Stored data
▽

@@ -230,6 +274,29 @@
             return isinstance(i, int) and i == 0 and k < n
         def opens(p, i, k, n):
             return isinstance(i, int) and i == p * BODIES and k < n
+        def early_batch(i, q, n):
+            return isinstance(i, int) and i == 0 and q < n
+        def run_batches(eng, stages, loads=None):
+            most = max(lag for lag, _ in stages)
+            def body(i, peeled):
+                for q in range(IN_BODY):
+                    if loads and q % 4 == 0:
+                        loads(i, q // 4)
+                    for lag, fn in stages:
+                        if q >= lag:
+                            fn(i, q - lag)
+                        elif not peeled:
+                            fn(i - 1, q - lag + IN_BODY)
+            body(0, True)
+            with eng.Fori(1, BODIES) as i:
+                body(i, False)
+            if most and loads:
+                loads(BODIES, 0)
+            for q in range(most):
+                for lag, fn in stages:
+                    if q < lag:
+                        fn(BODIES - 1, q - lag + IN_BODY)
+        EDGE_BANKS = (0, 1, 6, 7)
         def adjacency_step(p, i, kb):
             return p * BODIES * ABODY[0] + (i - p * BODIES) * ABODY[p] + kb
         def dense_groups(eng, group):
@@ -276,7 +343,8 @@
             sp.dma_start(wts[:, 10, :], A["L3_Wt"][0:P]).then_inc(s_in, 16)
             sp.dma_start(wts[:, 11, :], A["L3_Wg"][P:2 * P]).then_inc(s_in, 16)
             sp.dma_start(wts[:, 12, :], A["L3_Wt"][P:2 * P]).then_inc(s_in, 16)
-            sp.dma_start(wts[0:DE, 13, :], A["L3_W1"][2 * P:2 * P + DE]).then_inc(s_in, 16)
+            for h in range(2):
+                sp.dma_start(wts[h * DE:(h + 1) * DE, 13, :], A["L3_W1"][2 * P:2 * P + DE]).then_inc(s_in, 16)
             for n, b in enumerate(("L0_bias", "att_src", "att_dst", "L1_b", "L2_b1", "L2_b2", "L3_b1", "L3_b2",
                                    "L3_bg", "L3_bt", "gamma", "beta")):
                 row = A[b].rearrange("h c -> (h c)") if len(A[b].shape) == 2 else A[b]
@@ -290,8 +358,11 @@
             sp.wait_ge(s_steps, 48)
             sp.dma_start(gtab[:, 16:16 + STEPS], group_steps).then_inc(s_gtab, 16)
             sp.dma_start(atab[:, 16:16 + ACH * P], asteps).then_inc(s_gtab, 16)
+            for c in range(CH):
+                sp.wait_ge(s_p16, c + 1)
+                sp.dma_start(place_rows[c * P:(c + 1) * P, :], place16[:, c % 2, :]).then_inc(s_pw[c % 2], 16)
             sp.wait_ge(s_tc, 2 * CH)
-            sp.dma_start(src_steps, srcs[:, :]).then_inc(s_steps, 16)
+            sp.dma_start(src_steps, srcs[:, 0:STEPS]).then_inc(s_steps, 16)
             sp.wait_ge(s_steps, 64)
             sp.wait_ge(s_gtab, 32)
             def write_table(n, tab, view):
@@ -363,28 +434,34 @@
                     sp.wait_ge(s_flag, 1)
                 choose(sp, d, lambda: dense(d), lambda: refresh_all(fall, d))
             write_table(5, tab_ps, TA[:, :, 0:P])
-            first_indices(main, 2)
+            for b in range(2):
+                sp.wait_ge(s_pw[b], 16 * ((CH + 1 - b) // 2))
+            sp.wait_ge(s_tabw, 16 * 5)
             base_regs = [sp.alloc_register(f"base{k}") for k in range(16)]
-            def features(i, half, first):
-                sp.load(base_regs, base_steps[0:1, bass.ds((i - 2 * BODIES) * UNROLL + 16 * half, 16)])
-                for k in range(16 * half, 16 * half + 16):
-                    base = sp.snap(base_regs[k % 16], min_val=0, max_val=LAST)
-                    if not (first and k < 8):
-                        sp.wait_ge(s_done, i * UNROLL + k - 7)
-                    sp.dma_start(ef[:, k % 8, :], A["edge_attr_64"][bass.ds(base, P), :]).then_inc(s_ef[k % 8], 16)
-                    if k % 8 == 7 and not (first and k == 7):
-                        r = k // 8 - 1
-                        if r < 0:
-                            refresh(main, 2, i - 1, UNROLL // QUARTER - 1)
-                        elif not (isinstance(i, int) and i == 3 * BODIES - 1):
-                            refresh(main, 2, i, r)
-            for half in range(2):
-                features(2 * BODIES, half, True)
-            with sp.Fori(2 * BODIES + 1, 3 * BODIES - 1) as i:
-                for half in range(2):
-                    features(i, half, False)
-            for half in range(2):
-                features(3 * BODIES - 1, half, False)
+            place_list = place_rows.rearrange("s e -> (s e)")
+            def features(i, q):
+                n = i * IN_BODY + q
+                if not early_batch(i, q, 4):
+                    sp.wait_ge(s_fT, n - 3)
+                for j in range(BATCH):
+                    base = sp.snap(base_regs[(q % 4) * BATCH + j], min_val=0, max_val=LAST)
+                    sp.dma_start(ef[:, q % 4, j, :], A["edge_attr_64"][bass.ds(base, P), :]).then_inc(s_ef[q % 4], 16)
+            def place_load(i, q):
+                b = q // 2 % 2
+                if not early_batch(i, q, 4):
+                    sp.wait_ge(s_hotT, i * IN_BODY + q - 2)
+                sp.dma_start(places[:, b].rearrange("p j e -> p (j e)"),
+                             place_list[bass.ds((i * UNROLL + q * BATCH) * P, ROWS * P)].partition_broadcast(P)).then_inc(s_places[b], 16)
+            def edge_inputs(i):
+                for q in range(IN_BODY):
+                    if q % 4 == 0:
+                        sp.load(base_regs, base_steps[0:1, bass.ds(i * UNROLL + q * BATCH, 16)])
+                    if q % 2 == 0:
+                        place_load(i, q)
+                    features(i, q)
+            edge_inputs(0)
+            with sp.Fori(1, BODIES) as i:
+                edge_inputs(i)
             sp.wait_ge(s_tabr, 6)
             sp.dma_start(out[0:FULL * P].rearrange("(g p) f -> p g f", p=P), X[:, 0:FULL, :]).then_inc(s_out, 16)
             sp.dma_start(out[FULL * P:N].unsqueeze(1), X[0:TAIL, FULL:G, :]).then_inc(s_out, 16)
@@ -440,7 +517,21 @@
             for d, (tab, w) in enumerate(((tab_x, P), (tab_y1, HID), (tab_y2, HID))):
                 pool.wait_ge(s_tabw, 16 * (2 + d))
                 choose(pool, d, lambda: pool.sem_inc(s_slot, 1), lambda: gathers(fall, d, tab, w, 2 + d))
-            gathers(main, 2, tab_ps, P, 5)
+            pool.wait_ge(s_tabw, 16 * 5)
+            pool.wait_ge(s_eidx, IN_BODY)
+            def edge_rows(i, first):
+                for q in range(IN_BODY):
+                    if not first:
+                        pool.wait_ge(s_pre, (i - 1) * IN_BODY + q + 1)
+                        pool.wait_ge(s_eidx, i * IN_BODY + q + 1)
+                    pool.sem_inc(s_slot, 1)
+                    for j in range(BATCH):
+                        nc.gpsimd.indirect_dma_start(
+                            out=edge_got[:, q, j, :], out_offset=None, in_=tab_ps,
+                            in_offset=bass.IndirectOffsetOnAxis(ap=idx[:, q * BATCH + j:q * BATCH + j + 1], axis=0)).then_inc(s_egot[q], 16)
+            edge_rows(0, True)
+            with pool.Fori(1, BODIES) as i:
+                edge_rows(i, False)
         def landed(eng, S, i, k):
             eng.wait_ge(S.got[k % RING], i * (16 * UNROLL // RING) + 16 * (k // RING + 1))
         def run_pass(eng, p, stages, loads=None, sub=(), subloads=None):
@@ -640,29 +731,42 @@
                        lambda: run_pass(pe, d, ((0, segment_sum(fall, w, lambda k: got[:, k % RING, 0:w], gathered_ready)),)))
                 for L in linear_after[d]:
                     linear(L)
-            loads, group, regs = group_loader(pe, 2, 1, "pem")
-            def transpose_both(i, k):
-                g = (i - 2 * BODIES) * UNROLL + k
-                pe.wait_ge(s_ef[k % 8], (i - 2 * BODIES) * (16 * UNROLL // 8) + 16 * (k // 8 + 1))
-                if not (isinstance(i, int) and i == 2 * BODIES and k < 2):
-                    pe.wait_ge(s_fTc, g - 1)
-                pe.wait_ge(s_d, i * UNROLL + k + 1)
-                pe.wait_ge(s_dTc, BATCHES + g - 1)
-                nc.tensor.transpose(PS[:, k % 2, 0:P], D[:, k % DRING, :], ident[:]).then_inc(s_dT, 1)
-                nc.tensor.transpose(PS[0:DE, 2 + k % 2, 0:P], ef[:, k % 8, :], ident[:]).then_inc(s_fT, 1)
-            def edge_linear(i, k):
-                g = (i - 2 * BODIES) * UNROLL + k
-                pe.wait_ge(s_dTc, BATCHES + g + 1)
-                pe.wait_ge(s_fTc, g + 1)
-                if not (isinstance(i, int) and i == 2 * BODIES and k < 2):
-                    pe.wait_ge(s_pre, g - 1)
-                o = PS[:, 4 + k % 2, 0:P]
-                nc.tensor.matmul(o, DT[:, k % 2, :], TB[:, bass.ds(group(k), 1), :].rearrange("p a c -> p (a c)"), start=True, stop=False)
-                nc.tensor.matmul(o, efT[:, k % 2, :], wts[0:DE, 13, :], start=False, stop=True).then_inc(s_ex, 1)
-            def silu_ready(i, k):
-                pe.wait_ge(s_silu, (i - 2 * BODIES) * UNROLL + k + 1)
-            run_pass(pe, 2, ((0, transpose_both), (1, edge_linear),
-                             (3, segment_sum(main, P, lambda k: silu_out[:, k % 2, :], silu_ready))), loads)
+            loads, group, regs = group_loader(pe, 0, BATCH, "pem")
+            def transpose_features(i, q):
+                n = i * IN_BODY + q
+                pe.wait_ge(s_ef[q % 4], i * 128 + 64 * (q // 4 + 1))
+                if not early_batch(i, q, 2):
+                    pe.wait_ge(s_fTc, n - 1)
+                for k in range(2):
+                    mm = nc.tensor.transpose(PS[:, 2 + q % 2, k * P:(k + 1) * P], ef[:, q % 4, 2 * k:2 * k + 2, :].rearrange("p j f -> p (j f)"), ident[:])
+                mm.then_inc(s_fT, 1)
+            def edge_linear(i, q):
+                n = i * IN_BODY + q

△

Would you copy out every line in the records that includes the string "most"?

### Solution for this exercise
+            most = max(lag for lag, _ in stages)
+            if most and loads:
+            for q in range(most):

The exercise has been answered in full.